Diante das reclamações de que existem pessoas que vivem em outros municípios ou do México, ele reconheceu que a verificação da validade dos documentos não é possível devido ao número limitado de funcionários e ao tempo que isso levaria.
A cidade faz fronteira com o estado mexicano de Baja California, onde vivem milhares de cidadãos dos EUA aposentados que estão cruzando a fronteira para receber a vacina.
Mas a passagem entre San Diego e Tijuana faz parte de um fenômeno de "turismo médico" entre os dois países, do qual também se beneficiam os mexicanos.
'Moralmente correto'
Outro estado que tem fronteira com o México, o Texas também está registrando casos de estrangeiros, "com boa posição econômica e contatos", que viajam até lá para se vacinar, segundo autoridades.
A imprensa local publicou investigações que indicam que hospitais "vacinaram algumas dezenas" de mexicanos que afirmam "viver ou estar em Houston" há muito tempo, conforme noticiou a estação de rádio local KPRC.
"Essas vacinas são destinadas aos texanos", disse o governador Greg Abbott. "É preciso ser residente do Texas para receber uma vacina no Texas", acrescentou. Embora o plano inicial seja não pedir identificação, a situação está sendo avaliada.
No entanto, o Departamento de Saúde do estado diz que eles devem seguir as orientações dos Centros de Controle e Prevenção de Doenças do governo federal, que indicam que ninguém deve ser discriminado: "É GRATUITO e não exige comprovante de residência, cidadania ou seguro".
O fato de as autoridades colocarem requisitos para prevenir o "turismo de vacinas" como esses preocupou as organizações que defendem os migrantes indocumentados, mas é algo que também pode afetar as pessoas mais pobres
Thomas Kennedy, coordenador da organização United We Dream na Flórida, disse que restrições como as de seu estado criam "uma barreira cruel e deliberada para muitos residentes da Flórida, incluindo imigrantes sem documentos, mas também para muitas pessoas sem acesso a moradia", que geralmente são trabalhadores essenciais com alto risco de contágio e que não possuem plano de saúde.

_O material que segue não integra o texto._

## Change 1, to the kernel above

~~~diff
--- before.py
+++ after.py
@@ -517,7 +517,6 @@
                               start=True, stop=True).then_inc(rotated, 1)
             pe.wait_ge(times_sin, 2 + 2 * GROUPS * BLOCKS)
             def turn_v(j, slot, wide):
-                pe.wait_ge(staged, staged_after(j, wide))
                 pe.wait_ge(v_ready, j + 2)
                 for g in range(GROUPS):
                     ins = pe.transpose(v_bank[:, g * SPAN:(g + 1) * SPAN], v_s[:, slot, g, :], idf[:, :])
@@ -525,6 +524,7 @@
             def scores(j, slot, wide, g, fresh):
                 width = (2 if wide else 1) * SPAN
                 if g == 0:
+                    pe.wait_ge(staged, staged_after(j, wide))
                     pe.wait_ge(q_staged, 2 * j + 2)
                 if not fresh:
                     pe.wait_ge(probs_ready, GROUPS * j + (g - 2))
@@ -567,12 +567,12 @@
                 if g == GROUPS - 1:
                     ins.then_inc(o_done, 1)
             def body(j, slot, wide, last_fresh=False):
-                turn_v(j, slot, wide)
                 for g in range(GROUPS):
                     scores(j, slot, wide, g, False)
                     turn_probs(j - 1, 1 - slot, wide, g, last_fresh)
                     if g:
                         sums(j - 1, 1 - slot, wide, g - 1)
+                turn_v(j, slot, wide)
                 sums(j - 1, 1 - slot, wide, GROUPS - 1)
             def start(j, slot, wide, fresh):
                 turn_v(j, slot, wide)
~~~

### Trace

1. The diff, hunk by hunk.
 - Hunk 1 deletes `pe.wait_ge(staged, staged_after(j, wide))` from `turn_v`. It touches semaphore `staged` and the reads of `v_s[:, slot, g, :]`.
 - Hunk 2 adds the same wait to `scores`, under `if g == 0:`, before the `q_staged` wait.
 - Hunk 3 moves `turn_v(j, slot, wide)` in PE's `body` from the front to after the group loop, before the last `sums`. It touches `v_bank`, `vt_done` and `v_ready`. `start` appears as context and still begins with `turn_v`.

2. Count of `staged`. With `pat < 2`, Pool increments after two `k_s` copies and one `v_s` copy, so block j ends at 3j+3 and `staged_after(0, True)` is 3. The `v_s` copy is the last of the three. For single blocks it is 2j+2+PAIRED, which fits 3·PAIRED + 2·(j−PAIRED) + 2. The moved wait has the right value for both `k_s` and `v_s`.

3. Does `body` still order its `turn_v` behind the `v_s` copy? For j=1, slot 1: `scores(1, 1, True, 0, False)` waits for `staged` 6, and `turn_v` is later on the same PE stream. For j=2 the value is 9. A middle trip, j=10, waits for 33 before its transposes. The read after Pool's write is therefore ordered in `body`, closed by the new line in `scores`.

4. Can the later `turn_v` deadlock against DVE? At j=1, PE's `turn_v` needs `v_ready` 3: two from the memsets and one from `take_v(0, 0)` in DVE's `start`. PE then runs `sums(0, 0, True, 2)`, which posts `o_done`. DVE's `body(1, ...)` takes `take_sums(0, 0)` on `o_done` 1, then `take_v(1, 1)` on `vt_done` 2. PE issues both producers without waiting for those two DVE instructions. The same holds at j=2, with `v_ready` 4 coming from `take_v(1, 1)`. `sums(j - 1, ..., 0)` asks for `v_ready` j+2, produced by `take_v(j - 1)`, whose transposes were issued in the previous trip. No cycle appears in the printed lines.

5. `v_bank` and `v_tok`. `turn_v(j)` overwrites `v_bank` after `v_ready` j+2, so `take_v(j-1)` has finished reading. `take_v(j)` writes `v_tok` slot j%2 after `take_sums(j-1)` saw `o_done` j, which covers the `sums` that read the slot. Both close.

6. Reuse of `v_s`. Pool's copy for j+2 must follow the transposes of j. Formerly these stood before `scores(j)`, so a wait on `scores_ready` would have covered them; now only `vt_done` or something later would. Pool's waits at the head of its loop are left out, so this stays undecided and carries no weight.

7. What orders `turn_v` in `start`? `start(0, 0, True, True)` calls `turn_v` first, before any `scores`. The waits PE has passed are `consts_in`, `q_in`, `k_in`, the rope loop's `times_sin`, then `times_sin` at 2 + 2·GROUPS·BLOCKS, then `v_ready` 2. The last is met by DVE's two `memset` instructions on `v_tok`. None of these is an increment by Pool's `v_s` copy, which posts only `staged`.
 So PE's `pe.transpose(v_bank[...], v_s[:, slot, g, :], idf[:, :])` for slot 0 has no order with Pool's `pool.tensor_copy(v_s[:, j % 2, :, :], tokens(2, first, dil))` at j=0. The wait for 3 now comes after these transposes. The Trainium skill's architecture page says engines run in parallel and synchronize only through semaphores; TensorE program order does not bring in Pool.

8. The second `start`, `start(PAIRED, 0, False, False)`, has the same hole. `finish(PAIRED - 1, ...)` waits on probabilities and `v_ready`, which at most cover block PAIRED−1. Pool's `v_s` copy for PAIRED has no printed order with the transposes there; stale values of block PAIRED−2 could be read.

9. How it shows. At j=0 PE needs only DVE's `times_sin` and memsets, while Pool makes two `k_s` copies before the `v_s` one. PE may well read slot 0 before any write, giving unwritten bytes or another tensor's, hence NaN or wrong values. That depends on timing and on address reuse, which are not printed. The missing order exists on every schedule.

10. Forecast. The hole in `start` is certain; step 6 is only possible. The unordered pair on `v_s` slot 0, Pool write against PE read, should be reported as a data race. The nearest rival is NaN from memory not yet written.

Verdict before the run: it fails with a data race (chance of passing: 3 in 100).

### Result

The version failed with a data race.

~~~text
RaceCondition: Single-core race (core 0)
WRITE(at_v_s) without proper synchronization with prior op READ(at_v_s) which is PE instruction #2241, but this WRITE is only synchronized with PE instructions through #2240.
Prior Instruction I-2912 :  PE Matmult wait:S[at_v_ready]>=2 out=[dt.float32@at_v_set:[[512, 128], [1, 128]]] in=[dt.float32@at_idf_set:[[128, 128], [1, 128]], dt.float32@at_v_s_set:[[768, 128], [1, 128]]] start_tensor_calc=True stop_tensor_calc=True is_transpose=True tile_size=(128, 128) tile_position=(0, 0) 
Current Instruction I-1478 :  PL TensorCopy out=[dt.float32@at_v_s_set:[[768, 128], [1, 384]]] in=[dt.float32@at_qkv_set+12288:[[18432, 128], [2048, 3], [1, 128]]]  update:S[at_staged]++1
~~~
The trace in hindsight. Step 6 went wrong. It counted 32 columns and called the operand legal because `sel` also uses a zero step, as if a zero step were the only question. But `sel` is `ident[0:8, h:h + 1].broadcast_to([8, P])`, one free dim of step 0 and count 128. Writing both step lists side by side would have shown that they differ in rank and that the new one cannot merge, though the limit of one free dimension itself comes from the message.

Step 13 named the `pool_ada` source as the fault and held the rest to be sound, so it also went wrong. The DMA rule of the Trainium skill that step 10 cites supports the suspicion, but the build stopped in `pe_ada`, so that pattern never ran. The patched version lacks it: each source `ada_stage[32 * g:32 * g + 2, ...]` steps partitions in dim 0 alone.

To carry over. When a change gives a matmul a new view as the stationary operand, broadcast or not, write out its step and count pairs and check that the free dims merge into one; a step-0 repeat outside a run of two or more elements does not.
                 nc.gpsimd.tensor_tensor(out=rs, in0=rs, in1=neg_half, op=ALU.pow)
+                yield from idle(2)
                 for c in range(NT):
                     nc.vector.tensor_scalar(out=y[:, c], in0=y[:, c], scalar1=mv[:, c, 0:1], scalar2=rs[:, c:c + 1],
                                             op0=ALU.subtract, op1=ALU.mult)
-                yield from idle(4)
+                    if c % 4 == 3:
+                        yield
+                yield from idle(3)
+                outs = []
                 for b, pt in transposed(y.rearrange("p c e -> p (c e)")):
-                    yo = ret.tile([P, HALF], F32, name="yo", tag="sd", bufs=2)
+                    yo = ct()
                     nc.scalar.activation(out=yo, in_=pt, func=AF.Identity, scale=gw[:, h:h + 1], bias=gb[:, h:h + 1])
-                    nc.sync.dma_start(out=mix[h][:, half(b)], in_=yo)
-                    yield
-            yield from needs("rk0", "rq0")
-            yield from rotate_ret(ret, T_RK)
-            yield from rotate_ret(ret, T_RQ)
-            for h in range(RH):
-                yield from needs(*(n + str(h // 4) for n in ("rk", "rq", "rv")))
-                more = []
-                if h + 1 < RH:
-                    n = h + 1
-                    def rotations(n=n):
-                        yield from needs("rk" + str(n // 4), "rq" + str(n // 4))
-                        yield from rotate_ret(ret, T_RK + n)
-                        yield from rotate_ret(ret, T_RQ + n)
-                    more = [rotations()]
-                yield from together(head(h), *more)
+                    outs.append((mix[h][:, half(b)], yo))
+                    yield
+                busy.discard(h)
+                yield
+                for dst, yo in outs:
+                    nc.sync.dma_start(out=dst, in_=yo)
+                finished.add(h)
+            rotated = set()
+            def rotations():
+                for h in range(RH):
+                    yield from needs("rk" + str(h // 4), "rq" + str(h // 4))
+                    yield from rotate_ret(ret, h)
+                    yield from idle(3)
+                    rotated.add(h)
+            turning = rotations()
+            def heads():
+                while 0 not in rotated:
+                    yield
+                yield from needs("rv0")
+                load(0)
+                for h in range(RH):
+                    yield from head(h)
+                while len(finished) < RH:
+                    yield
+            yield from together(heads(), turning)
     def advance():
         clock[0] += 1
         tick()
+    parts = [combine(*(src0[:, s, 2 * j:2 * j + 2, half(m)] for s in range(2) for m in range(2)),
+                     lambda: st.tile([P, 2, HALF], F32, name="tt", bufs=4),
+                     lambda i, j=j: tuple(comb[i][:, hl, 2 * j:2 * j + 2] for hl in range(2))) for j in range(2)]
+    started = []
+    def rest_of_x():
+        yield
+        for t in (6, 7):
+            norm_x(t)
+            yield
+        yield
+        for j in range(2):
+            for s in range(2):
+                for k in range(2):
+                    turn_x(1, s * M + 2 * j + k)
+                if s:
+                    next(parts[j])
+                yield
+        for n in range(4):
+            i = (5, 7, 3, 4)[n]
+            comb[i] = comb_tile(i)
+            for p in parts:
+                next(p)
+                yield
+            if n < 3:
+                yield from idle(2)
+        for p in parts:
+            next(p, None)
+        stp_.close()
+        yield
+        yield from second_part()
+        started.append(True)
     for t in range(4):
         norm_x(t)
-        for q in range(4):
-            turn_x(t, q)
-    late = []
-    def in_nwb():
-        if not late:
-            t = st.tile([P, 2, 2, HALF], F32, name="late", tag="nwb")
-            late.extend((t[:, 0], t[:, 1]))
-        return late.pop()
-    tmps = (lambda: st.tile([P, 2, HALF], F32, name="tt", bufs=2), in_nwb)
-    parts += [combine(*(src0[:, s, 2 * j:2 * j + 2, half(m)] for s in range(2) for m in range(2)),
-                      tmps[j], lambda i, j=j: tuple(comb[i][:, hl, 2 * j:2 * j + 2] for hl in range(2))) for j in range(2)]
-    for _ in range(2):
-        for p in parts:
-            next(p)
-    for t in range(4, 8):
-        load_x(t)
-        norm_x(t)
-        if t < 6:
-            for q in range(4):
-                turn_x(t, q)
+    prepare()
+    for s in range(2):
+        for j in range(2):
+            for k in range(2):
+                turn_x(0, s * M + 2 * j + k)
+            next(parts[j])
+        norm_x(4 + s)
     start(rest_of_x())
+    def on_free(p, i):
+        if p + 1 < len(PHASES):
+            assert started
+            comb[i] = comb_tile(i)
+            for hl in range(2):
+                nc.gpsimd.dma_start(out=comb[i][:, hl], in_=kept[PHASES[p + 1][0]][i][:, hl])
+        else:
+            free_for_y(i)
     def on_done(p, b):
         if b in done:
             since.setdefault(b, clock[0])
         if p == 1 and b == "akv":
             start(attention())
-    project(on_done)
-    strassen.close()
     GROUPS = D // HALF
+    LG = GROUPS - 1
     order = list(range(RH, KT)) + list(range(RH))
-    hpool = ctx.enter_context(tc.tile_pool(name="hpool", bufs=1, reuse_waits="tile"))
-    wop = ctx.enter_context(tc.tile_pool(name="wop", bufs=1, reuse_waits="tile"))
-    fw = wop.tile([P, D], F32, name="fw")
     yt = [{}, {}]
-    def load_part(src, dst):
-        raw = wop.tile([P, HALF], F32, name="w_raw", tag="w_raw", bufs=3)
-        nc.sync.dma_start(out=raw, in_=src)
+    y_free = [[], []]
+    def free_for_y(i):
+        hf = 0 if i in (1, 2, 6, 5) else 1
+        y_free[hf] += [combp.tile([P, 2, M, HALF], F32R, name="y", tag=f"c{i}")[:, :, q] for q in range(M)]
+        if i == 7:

"O acesso à vacina deve estar disponível para todos, independentemente de onde vivam ou de seu status de imigração", disse Kennedy à AFP.
A situação já começou a ser tratada na Casa Branca, onde a porta-voz Jen Psaki disse que o governo Joe Biden acredita que "devemos garantir" que todos recebam a vacina, "imigrantes sem documentos também, é claro".
"Não é apenas moralmente correto, mas também garante a segurança das pessoas no país."